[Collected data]
---

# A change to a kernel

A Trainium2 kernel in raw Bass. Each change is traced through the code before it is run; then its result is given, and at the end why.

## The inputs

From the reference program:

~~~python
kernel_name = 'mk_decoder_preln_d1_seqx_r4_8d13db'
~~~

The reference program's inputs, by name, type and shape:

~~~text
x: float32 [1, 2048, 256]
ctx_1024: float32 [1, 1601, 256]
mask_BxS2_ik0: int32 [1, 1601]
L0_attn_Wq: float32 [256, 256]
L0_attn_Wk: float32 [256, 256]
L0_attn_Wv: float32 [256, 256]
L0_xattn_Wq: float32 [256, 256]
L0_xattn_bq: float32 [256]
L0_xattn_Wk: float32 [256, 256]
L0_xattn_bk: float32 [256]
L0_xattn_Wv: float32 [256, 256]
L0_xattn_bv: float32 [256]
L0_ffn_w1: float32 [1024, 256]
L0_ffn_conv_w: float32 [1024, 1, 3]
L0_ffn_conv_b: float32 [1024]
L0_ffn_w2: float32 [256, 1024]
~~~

---

### ACTIVITY
Among the lines in the data above, find those containing "inputs" and give only how many there are.

### TASK ANSWER
2